Linda: So my boyfriend wants us to move in together.
Veronica: Why would he wants us to move in together?
Linda: No, I mean he wants me to move in with him.
Veronica: Then where am I supposed to live?
Linda: You're sabotaging this conversation, aren't you?
Veronica: Just till we get to the meeting.
Veronica: Okay, fellas, nerd it up.
Ted: We've been developing a new search engine, and unlike language based search engines, this face-matching technology uses visual recognition...
Veronica: Less nerd, more English.
Phil: You take an image of a person...
Lem: Or "picture."
Phil: And scan it into a computer.
Lem: Or "magic box."
Linda: I'm not embarrassed to say, this is helping.
Lem: It can find the subject in a crowded stadium, in the background of home movies, security cameras, webcams. It's like having eyes everywhere, but not in a bad way, like that time we spilled that container full of eyes.
Veronica: Now I fly to Vegas every other weekend to perform. For those two days, I don't have to be in charge of anything. It's a total release. All I have to do is please the man I love, and twice nightly lock him in a watertight drum, which also pleases me.
Veronica: I can't function here if people know that twice a month I put on half an ounce of spandex and hide a dove in my... let's just say it's not comfortable for me or the dove.
Lem: The search engine found someone who looks exactly like you.
Phil: Oh, my god, this is amazing. It's like looking into some bizarre alternate universe where I can drive a bull and wear tall shows with throwing stars attached to them.
Lem: Those are boots with spurs.
Linda: So I'm setting you up with my friend Rebecca. She's beautiful and a veterinarian. so when you meet her, if you start trembling and pee on the floor, she'll be okay with it.
Ted: Well, it is my move.
Ted: So people are not loving the slapping.
Veronica: You think I like it? Touching all those strange faces--it's gross.
Ted: Plus, you could get fired. Plus, it's a weird-ass thing to do.
Veronica: Yes, Ted, I know. I shouldn't hit people on the staff.
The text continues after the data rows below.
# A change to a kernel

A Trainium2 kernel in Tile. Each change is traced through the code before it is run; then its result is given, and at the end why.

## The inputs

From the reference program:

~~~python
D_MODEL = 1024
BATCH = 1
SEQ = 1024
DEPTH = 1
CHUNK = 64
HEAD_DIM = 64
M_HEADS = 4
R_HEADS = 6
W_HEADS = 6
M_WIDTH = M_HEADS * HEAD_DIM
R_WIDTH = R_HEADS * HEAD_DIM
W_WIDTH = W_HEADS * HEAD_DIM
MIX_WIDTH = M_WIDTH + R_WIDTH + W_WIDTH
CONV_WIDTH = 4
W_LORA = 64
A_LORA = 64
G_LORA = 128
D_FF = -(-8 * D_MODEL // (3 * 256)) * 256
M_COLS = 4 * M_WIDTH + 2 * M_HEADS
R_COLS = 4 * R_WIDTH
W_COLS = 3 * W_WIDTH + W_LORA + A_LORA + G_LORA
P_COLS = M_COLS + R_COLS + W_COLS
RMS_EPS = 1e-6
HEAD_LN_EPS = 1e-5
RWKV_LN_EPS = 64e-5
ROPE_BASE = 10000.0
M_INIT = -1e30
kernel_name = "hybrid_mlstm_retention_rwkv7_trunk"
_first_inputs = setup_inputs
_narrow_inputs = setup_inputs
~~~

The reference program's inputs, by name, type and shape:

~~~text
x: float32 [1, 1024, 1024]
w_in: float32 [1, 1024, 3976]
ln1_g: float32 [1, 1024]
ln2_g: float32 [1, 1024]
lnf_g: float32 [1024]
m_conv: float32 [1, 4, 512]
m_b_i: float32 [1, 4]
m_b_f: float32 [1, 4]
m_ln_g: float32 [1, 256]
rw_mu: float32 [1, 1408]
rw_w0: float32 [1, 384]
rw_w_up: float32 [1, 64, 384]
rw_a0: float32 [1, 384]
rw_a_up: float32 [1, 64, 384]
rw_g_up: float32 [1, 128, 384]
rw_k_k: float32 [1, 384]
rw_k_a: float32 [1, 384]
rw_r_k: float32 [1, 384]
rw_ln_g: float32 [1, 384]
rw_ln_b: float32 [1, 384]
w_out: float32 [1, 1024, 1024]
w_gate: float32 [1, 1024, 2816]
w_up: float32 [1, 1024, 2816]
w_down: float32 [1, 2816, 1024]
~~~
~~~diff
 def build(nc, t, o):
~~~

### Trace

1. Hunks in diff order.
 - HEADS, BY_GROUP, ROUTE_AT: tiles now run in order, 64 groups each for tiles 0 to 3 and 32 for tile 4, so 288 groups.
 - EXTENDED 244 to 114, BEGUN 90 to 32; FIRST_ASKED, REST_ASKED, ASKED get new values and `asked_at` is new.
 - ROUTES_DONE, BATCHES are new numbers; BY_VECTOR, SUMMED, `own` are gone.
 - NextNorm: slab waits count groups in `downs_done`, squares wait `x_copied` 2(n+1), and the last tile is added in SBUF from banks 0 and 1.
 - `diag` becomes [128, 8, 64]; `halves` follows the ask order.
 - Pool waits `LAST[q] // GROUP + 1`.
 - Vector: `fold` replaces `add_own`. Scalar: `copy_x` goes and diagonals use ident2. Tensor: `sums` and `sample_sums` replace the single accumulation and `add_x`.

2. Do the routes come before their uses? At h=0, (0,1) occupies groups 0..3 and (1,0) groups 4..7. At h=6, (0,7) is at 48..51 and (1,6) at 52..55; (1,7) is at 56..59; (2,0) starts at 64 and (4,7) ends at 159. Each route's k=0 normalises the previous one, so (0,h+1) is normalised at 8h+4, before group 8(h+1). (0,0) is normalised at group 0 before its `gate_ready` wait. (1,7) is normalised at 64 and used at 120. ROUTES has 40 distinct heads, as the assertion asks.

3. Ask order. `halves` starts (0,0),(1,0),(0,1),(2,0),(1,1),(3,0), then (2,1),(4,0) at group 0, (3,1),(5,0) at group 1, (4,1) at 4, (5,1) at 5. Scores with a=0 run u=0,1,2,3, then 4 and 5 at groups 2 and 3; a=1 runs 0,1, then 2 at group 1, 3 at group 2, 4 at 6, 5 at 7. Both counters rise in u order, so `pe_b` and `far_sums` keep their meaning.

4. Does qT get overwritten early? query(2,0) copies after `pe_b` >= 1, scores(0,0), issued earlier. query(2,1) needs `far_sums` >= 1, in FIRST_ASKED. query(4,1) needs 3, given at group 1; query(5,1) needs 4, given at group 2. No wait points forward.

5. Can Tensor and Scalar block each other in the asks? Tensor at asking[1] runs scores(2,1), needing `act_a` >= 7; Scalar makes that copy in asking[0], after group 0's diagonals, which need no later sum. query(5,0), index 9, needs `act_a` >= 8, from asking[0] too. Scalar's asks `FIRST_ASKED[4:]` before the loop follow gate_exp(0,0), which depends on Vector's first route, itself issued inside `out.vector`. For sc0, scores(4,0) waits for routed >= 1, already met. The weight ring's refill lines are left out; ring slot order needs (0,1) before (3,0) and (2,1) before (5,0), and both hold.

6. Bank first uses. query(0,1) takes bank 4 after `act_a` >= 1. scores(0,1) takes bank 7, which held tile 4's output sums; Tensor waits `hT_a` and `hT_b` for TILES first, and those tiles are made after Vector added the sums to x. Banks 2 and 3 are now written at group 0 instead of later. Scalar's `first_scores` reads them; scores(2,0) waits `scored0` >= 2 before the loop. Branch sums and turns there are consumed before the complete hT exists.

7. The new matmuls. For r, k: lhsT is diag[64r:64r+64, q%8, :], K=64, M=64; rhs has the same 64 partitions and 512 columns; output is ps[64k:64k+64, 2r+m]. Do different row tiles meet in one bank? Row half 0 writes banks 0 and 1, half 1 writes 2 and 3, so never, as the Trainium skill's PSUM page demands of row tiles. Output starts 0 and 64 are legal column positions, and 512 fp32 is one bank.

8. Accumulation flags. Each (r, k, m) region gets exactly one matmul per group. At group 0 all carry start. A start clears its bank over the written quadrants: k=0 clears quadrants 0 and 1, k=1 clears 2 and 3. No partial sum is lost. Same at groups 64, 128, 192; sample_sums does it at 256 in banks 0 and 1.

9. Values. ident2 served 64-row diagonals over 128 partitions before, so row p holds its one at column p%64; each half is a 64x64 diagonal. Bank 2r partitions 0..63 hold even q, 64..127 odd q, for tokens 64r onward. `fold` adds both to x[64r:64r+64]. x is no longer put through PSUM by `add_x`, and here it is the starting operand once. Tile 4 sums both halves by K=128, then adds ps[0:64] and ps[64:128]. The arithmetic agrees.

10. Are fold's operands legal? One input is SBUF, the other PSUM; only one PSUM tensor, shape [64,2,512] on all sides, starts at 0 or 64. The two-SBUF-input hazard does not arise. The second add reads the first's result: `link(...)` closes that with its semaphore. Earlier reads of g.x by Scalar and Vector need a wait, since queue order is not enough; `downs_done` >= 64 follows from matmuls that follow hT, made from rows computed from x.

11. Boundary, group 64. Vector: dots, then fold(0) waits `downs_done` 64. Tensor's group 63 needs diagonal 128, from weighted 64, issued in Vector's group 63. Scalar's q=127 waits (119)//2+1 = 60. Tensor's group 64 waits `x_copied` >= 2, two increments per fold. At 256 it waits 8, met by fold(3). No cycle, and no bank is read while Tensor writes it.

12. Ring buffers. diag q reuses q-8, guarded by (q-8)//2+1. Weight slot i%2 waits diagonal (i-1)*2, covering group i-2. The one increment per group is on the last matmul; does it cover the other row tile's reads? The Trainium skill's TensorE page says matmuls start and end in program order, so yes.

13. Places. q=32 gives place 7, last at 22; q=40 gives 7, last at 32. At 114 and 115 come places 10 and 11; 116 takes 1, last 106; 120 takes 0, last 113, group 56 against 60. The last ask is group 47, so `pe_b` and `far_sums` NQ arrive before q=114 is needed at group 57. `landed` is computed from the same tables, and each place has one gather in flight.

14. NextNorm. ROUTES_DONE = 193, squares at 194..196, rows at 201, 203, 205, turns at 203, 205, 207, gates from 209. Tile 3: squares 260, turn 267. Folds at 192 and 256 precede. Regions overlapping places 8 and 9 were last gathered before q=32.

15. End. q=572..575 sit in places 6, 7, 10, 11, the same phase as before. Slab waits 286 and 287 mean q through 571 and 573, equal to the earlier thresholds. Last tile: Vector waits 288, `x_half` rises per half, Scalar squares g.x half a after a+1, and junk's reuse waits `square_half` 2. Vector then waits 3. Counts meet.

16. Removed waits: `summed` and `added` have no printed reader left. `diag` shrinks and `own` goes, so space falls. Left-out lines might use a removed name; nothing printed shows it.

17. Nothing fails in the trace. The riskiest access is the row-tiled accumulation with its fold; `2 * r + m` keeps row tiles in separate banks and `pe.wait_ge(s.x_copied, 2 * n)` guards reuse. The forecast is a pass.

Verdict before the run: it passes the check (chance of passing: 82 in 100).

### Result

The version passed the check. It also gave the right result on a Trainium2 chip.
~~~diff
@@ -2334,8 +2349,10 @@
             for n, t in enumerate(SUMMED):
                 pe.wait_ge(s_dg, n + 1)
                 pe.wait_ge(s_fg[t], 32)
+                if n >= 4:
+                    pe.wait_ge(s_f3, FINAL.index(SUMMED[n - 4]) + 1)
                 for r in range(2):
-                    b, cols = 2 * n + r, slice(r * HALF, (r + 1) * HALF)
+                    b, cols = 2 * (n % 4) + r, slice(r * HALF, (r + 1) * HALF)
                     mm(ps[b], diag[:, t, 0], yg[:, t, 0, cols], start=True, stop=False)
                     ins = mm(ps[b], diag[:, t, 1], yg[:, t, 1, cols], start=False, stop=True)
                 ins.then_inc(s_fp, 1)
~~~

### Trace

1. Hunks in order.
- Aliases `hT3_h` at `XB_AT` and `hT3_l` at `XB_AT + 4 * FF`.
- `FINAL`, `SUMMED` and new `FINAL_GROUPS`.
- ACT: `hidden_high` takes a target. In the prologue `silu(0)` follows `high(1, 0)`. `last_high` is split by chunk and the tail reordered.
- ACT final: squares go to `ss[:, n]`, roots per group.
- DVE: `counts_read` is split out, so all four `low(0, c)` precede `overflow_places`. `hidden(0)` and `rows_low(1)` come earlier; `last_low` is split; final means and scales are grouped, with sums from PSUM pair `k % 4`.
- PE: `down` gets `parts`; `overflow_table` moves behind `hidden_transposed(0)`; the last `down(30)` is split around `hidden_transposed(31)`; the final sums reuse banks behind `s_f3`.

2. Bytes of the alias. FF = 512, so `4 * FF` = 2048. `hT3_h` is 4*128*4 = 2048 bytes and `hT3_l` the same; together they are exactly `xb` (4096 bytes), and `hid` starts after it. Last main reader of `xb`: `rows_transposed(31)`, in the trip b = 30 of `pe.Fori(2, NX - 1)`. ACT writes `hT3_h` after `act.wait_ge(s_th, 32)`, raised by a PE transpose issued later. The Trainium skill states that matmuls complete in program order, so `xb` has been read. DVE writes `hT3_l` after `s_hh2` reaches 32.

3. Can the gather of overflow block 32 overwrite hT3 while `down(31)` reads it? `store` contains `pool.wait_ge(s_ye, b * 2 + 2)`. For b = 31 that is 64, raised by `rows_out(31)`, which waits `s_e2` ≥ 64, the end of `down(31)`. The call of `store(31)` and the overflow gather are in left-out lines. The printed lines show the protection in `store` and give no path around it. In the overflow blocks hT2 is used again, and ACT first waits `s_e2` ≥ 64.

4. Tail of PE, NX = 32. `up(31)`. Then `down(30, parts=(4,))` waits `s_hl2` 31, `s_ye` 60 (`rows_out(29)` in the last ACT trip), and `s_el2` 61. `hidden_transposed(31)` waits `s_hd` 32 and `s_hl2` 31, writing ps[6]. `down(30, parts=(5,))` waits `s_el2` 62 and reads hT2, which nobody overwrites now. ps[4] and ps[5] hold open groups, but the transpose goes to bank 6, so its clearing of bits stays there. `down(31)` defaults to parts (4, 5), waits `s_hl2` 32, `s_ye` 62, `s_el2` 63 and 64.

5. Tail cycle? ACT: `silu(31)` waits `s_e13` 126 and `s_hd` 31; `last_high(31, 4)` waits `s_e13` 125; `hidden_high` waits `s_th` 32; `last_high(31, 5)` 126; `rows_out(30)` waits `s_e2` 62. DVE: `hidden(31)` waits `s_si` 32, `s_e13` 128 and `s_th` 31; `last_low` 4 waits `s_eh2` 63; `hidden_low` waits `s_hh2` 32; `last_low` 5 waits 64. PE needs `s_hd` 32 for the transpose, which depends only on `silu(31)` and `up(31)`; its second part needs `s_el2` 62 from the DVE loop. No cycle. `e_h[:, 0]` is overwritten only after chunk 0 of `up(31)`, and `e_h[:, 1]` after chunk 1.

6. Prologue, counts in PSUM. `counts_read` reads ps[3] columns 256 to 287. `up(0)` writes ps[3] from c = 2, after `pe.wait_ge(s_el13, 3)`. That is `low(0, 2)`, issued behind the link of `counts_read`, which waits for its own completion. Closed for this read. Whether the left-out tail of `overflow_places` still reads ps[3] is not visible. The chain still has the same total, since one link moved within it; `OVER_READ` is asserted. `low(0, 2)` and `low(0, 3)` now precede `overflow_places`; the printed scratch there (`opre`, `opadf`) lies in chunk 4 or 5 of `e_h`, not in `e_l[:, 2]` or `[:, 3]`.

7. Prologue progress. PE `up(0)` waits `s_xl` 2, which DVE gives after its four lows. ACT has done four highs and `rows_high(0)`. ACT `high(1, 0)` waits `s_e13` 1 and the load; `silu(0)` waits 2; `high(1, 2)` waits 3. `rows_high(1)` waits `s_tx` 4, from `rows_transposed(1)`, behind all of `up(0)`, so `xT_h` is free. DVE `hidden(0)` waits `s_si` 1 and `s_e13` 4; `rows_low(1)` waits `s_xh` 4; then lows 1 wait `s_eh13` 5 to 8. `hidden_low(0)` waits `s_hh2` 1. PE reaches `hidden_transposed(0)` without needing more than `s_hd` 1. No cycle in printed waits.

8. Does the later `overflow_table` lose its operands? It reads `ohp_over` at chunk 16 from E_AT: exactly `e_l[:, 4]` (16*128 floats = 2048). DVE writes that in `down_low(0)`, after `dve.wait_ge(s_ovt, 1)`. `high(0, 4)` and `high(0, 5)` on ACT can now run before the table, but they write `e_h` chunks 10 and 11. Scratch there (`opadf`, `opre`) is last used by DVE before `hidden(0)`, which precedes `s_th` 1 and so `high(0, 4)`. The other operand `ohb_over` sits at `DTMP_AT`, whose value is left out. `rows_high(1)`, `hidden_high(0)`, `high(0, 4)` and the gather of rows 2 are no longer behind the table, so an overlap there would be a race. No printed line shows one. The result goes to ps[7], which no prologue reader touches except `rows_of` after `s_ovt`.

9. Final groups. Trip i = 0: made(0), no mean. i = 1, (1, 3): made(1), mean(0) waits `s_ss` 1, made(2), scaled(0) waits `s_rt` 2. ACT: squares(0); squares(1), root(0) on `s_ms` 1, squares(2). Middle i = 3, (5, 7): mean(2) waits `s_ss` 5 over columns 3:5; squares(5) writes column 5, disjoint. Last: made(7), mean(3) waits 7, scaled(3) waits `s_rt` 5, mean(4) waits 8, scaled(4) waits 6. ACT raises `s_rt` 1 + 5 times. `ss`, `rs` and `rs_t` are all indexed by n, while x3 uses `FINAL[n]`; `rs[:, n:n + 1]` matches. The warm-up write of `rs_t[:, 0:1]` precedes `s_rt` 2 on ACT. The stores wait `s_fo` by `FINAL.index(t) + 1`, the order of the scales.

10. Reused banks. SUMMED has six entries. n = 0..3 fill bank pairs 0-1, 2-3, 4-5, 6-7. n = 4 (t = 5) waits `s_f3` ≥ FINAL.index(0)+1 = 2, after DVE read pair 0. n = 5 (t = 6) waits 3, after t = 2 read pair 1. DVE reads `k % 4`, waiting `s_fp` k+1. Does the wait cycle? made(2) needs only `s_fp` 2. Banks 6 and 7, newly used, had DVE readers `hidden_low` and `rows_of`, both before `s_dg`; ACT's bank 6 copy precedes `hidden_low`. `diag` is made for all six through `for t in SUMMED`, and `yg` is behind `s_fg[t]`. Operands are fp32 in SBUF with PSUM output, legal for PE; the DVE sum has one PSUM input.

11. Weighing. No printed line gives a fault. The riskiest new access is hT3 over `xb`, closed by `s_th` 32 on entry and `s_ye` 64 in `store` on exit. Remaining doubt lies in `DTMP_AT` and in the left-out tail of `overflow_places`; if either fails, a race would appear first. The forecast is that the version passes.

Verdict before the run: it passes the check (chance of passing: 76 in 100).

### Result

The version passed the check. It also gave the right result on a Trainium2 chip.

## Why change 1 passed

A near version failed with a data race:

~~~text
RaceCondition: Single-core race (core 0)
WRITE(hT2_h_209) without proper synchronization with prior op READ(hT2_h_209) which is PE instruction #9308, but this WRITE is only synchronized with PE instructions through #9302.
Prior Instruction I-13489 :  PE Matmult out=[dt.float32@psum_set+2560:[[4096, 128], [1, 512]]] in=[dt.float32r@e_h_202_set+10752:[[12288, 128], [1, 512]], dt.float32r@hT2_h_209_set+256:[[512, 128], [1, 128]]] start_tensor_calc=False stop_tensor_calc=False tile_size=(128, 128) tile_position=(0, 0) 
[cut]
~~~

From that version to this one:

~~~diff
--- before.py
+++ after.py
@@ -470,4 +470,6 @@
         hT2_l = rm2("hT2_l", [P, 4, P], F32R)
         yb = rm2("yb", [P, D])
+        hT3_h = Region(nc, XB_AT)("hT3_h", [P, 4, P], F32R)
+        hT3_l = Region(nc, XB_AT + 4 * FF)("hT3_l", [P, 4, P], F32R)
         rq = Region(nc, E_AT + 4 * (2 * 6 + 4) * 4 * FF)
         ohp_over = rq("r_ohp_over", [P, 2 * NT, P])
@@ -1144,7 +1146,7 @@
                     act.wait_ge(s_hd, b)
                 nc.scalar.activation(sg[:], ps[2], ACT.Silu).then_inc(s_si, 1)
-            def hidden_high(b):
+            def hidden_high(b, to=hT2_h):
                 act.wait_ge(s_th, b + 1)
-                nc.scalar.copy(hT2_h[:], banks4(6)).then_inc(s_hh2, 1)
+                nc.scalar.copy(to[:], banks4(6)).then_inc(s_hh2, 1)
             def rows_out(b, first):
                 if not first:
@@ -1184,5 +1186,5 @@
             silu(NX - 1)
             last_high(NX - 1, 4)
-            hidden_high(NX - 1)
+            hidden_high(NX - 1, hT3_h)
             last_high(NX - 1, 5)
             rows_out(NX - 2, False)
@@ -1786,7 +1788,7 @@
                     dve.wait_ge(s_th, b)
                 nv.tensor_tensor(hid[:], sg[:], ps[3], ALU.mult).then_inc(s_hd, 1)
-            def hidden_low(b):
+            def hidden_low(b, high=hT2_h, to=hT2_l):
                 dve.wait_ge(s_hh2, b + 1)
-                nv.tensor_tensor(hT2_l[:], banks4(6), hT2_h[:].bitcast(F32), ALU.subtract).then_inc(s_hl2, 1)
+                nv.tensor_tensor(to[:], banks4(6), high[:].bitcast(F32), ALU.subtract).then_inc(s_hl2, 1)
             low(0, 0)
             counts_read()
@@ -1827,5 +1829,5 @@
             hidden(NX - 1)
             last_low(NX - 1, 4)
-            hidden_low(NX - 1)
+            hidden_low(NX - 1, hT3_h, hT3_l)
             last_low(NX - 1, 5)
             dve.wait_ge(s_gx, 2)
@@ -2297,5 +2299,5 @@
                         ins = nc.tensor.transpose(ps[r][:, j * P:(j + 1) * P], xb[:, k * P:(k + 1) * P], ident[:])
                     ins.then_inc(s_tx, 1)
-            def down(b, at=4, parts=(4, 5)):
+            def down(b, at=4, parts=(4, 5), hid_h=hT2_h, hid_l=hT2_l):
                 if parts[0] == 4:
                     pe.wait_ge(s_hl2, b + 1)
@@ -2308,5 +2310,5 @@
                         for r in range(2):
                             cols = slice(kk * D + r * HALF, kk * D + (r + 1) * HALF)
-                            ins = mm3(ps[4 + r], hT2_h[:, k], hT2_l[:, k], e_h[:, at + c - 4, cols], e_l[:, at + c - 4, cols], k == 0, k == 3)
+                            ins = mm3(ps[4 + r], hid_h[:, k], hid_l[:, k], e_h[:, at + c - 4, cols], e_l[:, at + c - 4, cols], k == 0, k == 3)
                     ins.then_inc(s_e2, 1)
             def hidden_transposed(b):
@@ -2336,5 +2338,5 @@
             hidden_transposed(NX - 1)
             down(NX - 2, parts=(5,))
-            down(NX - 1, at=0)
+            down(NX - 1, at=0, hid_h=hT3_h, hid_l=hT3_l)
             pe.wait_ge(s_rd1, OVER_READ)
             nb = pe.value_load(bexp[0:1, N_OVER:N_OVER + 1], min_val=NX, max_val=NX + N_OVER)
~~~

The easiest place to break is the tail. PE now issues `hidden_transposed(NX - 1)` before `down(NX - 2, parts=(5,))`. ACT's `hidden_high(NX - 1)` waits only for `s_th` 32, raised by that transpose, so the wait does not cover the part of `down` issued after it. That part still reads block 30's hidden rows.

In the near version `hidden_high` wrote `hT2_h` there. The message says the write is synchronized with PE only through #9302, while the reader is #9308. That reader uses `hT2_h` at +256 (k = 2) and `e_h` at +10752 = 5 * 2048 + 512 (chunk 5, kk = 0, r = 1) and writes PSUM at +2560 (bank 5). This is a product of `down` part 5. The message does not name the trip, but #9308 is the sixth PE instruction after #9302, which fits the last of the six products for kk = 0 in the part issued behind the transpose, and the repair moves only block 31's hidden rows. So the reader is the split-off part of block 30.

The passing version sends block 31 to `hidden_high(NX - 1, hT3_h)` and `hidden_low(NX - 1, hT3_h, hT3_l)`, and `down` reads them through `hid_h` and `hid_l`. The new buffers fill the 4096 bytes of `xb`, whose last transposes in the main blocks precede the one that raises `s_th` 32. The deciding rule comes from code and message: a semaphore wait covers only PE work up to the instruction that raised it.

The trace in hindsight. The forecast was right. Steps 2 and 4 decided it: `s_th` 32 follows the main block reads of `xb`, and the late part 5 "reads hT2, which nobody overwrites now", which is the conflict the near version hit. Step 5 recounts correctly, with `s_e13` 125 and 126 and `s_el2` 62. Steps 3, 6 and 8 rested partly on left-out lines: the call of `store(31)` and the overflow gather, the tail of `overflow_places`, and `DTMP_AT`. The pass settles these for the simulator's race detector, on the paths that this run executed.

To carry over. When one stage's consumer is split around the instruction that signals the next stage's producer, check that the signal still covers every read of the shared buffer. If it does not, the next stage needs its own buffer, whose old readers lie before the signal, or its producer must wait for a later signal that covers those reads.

I've been hearing that since grade school.
Mordor: I'm sorry, I won't call Veronica. She sawed my heart in half, and it wasn't one of those plastic hearts that come in two pieces in the kit with a pair of fake legs. Damn it. I keep telling people how my tricks are done.
Phil: I'm thinking confidence may be one of those things people can't tell if you really have, or are just pretending to have, like the female orgasm.
Veronica: You have to be smart to be an assistant. You have to be totally in sync with your magician. Know when to pull the wire, slip him the key, ice his nipples.
Ted: Well, after meeting Kristi, looks like Mordor's gonna have to pick a lock with flaccid nipples.
Linda: Well, have fun, you two. Don't do anything I wouldn't do! (sotto voce to Rebecca) There's nothing I wouldn't do.
Rebecca: I know. I was your roommate.
Rose: I have an opinion about that.
Ted: Well, it's not up to you, honey. When you call the shots, we end up buying boats.
Rose: A boat. One time.
Rose: I think we're done here.
Phil: No, no, it was a good thing. He saw me as a threat. I'm a scientist, Lem. I've been a threat to humanity, the environment, even Jupiter once. But never to a hot girl's boyfriend.